PennQuaker: In theme leagues, I usually build strong pitching first with a focus on low OAVG, low HR/9, and generally less than 2.5 BB/9. Then it's about strong normalized OPS and OBP with respectable defense. Usually, I try to have at least one outfielder with a high range factor. For ballparks, unless the theme rules dictate differently, I try to play in parks that are positive for singles and negative for homers. Dodger Stadium and PNC Park are two favorites. In the past, I've also had success at parks like Crosley Field and Sicks Stadium which are negative for singles but positive for HRs. In progressive leagues, I try to trade for pitching because it's often too hard to draft it while focusing on building a strong lineup in the field.

WIS: How much time and effort to you give to naming your teams? Any team names you're particularly proud of?

PennQuaker: I don't spend that much time on it. I like the Queen City Men which is one of my progressive league teams. I picked the name because the team plays in Crosley Field and Cincinnati has been known as the Queen City.

WIS: You're currently at 99 total championships. Do you have any big celebrations planned for crossing the century mark?

PennQuaker: I think I'll drink a quiet toast. Unfortunately, my current playoff team just got knocked out in the first round so it will be a week or so before I have another post-season team.

WIS: You've got a 5-0 record when reaching the TOC finals.

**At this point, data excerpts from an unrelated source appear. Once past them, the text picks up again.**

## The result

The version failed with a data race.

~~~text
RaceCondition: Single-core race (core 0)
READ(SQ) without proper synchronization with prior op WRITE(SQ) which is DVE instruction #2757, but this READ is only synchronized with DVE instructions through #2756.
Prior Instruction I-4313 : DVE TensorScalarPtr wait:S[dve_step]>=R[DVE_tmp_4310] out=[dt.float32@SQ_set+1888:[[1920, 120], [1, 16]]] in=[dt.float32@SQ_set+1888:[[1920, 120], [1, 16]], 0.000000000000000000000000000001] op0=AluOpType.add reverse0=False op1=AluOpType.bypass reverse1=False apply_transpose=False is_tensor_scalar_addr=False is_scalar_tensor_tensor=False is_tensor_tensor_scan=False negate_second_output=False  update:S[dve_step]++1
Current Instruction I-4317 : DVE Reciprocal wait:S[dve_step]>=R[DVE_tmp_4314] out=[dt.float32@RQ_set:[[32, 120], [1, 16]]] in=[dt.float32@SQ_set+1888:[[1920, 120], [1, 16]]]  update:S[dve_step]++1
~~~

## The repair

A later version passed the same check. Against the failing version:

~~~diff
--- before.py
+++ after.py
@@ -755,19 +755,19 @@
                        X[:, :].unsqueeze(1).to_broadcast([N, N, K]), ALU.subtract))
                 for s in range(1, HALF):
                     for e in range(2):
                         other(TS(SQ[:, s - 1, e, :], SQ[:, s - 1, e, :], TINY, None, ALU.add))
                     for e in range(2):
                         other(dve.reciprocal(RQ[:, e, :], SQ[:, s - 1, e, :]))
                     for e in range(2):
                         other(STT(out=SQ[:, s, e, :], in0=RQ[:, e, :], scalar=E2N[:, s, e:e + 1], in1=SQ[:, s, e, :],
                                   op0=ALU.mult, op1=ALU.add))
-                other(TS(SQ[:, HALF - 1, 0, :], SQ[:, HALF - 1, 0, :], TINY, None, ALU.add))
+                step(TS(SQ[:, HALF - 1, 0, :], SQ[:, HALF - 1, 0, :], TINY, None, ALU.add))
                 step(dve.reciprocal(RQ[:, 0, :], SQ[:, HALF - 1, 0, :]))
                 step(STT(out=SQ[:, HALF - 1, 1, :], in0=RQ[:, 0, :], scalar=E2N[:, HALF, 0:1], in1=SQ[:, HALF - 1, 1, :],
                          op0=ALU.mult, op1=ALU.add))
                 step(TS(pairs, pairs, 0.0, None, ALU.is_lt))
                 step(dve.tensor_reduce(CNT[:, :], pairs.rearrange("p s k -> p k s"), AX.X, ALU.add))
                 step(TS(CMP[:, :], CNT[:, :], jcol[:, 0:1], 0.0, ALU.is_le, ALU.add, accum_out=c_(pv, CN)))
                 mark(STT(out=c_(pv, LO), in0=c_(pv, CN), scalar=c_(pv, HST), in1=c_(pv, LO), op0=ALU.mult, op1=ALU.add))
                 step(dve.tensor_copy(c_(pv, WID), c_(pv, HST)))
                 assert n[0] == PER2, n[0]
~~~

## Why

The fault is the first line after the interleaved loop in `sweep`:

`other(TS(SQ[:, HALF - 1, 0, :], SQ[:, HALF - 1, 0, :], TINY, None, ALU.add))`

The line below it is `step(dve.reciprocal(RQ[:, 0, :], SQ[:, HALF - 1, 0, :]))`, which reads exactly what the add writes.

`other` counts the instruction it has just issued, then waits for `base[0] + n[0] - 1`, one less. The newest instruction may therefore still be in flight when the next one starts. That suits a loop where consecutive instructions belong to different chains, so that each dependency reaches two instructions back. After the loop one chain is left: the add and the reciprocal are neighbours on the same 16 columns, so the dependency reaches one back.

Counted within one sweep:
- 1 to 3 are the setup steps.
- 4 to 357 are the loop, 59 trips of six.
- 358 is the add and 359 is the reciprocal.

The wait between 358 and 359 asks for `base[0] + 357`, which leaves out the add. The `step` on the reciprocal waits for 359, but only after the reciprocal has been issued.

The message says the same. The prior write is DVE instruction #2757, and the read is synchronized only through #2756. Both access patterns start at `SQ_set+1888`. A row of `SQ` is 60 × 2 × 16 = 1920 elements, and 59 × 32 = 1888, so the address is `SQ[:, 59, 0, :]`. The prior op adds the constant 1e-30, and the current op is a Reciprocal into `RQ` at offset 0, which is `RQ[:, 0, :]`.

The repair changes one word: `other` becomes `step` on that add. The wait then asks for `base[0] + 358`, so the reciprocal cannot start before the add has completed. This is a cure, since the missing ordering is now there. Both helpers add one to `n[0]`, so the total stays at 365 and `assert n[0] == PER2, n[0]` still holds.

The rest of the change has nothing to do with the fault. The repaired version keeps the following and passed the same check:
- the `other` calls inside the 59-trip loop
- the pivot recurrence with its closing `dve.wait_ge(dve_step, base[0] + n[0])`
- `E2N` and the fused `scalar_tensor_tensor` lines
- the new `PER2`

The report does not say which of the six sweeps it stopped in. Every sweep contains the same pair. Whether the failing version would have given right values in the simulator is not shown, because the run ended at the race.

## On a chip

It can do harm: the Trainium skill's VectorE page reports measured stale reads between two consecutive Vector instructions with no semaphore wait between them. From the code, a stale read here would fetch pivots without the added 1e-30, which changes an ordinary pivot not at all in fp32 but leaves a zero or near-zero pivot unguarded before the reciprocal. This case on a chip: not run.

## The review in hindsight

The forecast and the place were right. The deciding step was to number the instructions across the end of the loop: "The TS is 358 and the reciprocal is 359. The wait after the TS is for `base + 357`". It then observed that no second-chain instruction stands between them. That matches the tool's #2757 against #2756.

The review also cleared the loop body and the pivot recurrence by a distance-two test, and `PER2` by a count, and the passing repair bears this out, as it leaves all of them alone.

Is there a strategy that's helped with the perfect mark?

PennQuaker: I didn't know that I had never lost a TOC final until I read this. I believe that I came back from a 3-0 deficit to win in seven games once. For me, managing fatigue is the key to winning in a TOC which means going to a 4-man rotation for a start or two and resting regulars early in the tournament when games get out of hand.

Dellin Betances Yankees rookie Dellin Betances was elected to the All Star Game in 2014.

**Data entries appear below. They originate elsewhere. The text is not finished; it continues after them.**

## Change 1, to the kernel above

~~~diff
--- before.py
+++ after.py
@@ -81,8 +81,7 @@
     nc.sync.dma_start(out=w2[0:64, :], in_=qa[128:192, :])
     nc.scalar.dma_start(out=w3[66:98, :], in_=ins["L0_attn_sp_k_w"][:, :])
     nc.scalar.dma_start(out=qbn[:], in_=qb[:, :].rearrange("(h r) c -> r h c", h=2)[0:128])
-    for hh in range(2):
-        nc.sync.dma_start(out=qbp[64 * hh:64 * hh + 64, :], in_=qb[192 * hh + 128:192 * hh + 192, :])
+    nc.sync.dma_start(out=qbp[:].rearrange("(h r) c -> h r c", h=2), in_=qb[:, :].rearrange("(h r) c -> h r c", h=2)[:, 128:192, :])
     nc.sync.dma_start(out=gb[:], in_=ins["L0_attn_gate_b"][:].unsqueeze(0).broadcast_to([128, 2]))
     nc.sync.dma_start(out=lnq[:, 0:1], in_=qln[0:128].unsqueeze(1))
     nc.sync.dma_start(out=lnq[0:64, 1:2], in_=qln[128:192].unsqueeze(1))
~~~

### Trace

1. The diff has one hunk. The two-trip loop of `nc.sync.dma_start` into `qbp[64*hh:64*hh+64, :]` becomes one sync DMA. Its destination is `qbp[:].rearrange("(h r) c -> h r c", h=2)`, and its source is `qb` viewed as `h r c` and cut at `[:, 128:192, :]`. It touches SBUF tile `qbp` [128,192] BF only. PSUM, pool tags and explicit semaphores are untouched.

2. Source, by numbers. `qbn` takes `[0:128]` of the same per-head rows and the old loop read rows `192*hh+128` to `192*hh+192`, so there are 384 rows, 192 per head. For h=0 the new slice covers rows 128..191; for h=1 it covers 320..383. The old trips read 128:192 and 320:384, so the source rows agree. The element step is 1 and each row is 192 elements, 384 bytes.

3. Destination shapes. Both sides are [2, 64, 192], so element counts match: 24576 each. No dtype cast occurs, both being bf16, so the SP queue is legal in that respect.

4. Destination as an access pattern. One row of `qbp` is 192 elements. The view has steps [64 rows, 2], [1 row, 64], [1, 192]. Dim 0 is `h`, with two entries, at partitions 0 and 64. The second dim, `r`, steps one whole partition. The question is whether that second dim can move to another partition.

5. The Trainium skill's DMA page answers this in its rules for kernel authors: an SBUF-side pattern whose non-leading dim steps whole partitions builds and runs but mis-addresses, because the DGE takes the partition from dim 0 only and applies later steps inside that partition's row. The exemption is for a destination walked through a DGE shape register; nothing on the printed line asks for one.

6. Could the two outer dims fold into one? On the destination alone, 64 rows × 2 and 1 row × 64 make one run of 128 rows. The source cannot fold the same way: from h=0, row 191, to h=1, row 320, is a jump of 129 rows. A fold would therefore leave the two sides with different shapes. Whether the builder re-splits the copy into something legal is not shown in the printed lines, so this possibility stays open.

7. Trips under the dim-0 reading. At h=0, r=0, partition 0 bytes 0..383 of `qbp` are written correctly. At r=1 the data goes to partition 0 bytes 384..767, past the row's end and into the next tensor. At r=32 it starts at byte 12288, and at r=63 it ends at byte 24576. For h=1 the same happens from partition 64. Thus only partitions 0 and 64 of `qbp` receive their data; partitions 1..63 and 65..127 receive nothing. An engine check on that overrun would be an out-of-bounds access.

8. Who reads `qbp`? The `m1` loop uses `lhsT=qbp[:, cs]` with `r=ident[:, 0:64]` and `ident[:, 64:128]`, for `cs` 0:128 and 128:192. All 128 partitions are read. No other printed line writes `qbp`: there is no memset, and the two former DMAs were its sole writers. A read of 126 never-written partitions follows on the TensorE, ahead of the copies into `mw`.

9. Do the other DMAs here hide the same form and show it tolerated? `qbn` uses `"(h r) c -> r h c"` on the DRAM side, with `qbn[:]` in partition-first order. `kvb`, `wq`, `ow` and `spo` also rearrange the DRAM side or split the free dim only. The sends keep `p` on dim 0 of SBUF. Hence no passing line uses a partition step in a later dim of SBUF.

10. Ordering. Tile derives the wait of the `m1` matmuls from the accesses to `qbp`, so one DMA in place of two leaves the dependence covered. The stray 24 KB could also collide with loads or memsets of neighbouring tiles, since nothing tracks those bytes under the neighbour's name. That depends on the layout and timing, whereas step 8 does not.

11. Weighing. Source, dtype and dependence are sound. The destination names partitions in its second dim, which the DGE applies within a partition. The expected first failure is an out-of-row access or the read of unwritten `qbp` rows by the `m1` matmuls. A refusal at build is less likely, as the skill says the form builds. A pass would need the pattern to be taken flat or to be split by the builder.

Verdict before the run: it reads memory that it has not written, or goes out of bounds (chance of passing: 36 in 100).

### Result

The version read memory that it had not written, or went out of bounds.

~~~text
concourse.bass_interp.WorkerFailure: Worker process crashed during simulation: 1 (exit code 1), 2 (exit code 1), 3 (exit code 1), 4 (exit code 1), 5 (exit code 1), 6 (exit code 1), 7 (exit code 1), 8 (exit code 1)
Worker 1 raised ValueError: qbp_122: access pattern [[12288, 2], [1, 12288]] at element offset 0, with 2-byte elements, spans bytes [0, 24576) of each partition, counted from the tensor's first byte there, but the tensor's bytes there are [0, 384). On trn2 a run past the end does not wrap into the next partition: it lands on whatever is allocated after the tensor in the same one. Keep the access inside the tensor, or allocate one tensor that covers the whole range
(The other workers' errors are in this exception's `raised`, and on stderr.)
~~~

WIS: Are there any players in specific that you like to put on your teams?

PennQuaker: For higher caps, I like '41 Williams, '01 Lajoie, and '23 Ruth. In leagues with more moderate caps, I like to use '90 Eckersley and '61 Cash.

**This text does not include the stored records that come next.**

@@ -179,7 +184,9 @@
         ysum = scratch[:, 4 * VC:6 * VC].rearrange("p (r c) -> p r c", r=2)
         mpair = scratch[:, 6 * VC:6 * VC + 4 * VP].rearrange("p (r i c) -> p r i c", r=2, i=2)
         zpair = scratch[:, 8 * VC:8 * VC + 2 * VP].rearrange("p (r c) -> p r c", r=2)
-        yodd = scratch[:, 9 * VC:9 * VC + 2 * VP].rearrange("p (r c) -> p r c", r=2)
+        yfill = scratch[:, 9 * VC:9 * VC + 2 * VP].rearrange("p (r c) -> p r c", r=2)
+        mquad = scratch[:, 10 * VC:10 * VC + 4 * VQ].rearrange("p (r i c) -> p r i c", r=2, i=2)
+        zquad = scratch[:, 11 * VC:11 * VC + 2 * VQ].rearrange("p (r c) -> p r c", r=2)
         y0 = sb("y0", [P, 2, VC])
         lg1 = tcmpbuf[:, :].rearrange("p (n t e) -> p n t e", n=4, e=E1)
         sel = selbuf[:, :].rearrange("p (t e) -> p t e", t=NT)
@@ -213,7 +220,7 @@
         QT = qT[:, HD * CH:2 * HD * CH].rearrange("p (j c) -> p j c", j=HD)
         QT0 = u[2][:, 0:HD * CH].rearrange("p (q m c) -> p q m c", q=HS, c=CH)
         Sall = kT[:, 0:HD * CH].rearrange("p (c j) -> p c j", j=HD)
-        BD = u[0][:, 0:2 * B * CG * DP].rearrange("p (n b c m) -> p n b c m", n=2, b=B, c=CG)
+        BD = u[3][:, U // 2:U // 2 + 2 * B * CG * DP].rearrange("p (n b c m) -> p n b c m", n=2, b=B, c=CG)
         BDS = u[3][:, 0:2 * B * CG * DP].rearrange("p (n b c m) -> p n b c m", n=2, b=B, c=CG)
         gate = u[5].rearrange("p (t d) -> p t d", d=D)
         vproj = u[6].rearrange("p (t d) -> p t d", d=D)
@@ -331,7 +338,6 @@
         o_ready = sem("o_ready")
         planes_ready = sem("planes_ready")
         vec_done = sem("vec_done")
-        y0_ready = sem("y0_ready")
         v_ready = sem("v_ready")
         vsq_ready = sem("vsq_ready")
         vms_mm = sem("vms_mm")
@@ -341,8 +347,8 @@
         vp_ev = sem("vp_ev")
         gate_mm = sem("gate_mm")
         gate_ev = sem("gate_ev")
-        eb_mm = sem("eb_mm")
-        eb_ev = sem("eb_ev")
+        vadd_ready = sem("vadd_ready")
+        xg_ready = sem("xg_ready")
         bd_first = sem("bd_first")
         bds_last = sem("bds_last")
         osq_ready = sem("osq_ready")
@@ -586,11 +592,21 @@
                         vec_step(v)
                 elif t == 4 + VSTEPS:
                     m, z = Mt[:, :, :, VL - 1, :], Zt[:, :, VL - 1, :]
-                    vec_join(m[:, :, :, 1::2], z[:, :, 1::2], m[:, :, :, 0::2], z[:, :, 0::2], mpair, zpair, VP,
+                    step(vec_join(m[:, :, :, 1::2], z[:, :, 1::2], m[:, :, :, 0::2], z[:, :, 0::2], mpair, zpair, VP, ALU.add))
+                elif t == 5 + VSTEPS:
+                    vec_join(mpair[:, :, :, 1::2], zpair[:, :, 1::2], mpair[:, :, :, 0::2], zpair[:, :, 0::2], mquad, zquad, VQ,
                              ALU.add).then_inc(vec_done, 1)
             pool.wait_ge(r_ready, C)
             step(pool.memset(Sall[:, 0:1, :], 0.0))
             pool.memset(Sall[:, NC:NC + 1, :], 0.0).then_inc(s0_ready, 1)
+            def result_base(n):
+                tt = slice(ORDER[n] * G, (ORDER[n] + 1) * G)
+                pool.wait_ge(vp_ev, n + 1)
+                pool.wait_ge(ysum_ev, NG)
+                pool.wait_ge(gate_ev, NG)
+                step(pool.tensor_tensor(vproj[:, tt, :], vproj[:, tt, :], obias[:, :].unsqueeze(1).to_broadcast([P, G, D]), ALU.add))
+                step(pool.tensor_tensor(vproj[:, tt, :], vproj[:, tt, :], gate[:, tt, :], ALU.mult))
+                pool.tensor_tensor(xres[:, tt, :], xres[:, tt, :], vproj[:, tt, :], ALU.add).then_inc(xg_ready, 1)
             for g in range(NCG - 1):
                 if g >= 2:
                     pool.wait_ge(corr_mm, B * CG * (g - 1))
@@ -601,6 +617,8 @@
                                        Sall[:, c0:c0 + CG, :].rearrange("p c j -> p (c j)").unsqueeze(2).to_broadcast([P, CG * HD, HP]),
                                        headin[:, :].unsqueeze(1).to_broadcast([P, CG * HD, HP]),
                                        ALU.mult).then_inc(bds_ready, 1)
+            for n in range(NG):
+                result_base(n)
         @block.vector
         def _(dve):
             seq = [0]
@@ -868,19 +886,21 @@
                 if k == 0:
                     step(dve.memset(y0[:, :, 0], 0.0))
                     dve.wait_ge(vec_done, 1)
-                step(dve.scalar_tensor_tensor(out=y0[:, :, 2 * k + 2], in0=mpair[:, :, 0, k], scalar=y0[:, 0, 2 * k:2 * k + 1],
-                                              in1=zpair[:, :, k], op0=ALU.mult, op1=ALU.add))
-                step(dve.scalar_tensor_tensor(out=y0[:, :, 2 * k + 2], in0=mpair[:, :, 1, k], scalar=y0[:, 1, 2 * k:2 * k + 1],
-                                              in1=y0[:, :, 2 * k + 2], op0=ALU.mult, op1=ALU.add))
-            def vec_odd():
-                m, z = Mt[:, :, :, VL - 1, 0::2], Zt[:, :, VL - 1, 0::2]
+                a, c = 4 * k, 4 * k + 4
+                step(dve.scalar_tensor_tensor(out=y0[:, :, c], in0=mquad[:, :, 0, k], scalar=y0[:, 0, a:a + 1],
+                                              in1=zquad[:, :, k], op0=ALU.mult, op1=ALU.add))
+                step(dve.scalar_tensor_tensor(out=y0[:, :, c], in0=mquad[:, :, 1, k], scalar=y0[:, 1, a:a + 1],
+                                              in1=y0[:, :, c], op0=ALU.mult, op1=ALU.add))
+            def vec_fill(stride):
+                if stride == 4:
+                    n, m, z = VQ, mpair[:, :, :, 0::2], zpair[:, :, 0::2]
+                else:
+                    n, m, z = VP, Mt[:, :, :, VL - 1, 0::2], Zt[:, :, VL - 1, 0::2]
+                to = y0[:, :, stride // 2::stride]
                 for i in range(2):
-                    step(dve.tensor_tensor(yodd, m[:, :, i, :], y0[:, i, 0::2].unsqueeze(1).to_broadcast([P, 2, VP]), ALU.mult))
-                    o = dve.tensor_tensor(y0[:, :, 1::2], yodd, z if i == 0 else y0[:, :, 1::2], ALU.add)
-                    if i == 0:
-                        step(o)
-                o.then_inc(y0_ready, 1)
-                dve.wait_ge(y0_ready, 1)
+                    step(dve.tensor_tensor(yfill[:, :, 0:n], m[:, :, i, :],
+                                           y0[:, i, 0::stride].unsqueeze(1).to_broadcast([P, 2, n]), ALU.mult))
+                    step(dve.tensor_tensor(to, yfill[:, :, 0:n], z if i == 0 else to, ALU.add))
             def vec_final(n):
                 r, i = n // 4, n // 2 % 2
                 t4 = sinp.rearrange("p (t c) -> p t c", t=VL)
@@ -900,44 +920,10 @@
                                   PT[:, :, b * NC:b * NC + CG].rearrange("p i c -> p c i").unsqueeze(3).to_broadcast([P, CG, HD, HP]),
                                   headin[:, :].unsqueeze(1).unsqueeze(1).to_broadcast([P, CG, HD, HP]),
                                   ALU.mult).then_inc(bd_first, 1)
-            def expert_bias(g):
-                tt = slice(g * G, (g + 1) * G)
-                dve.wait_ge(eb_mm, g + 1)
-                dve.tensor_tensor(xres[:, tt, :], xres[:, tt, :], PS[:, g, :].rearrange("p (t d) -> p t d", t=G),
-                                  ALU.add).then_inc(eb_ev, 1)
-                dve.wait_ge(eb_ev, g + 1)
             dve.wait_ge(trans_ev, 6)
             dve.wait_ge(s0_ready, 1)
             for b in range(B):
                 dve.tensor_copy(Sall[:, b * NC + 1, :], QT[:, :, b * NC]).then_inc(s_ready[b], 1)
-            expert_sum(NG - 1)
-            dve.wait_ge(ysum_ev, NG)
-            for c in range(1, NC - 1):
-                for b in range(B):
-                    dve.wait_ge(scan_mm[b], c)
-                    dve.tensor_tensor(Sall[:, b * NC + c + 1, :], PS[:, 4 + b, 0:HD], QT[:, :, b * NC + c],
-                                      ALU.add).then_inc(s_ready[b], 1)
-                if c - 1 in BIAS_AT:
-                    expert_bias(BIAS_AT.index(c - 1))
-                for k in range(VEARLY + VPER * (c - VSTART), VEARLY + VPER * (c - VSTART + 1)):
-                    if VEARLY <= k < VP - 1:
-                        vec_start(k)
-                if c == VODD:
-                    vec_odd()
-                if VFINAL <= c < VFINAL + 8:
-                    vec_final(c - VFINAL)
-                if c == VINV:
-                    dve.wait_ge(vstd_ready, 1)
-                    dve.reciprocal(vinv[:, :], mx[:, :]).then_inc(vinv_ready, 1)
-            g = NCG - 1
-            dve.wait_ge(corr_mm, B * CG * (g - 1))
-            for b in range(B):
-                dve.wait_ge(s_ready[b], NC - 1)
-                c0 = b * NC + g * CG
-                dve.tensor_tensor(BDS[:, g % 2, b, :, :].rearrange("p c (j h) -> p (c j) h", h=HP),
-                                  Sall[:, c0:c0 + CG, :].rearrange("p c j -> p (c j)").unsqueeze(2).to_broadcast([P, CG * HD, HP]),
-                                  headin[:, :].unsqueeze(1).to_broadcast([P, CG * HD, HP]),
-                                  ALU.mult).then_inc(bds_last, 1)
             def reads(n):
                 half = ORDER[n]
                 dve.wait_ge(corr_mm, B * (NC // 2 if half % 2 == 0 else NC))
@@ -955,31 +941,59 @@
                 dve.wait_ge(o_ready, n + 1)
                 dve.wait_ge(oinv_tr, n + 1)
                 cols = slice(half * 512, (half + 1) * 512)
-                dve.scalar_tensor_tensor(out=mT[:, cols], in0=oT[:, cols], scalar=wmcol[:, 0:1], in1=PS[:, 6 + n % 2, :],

WIS: Are there any 2014 players you've had the chance to use? Any that you think will become regulars for you?

PennQuaker: I've used Kershaw and Betances so far. Kershaw hasn't been effective but Betances has been strong.

WIS: Do you make transactions during the season to try and separate yourself from others?

PennQuaker: I rarely use the waiver wire in theme leagues because of the transaction fee. I try to trade more in progressive leagues as I usually want to be either very strong or in contention for the number one draft pick.

WIS: How much time do you spend on your SimLeague Baseball teams? How much do you think is necessary to be competitive?

PennQuaker: I don't spend as much time as I used to but probably still spend 5-10 hours per week. I usually don't have time for strategies that require a lot of platooning or micromanaging of pitching staffs so this is plenty of time in my opinion.

WIS: If you were to give one piece of advice to a new user, what would it be?

PennQuaker: Read some of the archived forum posts to understand how the simulation works. I came to the site after playing APBA for many years and there is definitely an adjustment.

WIS: What is your favorite aspect of SimLeague Baseball?

PennQuaker: I like the ability to see career stats for teams and players in progressive leagues.

WIS: Least favorite?

PennQuaker: If dead ball pitchers are allowed to shut down HR power so strongly, then their salaries need to be adjusted upward.

WIS: What is one feature you want to see implemented in a future update?

PennQuaker: I'd like to see new salaries that reflect full normalization across time.

WIS: Who are the users you respect and/or enjoy the most?

PennQuaker: To name a few: Schwarze, Hockeyhead, Bluecrew2, Biglenr. The site has many great users.

WIS: If you were in one of our games, what sport would you play, at what position, and what would you be rated?

PennQuaker: I would play power forward in basketball and be rated as a strong rebounder and defender but a mediocre offensive player. Shooting range would be primarily in the paint but would be a threat to shoot 33% from three if the defense wasn't paying attention. :)

WIS: We thank PennQuaker for his time and for sharing with the SimLeague Baseball community.